Сняла с себя Моря поясок, опоясала дуб. Запыхтело под корой, завозилось, и встал перед Морей старый леший.

– Спасибо, девка, теперь проси чего хочешь.

– Научи, дедушка, где сестрицу отыскать, ее злая кикимора унесла.

Начал леший чесать затылок…

А как начесался – придумал.

Вскинул Морю на плечи и побежал под яр, вперед пятками.

– Садись за куст, жди, – сказал леший и на берегу омута обратился в корягу, а Моря спряталась за его ветки.

Долго ли так, коротко ли, замутился зеленый омут, поднялась над водой косматая голова, фыркнула, поплыла и вылезла на берег кикимора. На каждой руке ее по пяти большеголовых младенцев – игошей[56] – и еще один за пазухой.

Села кикимора на корягу, кормит игошей волчьими ягодами. Младенцы едят, ничего, – не давятся.

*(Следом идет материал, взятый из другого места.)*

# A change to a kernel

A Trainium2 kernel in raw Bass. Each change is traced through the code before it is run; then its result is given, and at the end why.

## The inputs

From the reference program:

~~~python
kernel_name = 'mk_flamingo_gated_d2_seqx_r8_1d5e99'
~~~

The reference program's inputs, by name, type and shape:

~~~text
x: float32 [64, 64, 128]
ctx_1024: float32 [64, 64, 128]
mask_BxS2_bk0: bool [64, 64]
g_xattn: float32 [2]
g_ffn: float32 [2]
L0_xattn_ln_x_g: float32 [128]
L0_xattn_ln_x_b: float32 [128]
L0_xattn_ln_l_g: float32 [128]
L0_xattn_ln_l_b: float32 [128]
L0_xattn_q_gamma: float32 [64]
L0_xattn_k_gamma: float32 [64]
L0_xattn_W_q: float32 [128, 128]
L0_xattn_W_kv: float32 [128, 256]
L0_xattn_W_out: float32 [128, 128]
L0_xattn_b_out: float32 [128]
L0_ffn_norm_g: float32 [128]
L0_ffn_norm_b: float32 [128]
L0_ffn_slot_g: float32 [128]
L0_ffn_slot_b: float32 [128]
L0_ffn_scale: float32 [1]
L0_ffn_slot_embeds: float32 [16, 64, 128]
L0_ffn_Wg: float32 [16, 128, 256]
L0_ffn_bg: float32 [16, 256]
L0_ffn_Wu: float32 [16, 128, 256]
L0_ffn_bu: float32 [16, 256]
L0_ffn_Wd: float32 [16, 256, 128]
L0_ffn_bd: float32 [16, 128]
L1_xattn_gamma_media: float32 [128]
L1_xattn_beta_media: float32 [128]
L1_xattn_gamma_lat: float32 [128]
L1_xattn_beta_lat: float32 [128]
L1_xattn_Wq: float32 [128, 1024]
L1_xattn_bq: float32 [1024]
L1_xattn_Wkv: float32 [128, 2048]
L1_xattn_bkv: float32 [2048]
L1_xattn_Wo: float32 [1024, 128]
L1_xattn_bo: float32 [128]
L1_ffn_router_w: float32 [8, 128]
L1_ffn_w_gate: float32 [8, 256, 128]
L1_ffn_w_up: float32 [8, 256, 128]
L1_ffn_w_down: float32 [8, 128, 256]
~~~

– Теперь твоя очередь, – густым голосом сказала кикимора и вынула из-за пазухи ребеночка.

– Дуничка! – едва не закричала Моря.

Смотрит на звезды, улыбается Дуничка, сосет лохматую кикиморину грудь.

А леший высунул сучок корявый да за ногу кикимору и схватил…

Хотела кинуться кикимора в воду – никак не может.

Игоши рассыпались по траве, ревут поросячьими голосами, дрыгаются. Вот пакость!

Моря схватила Дуничку – и давай бог ноги.

– Пусти – я девчонку догоню, – взмолилась к лешему кикимора.

Стучит сердце. Как ветер летит Моря. Дуничка ее ручками за шею держит…

Уже избушка видна… Добежать бы…

А сзади – погоня: вырвалась кикимора, мчится вдогонку, визжит, на сажень кверху подсигивает…

– Бабушка! – закричала Моря.

Вот-вот схватит ее кикимора.

И запел петух: «Кукареку, уползай, ночь, пропади, нечисть!»

Осунулась кикимора, остановилась и разлилась туманом, подхватил ее утренний ветер, унес за овраг.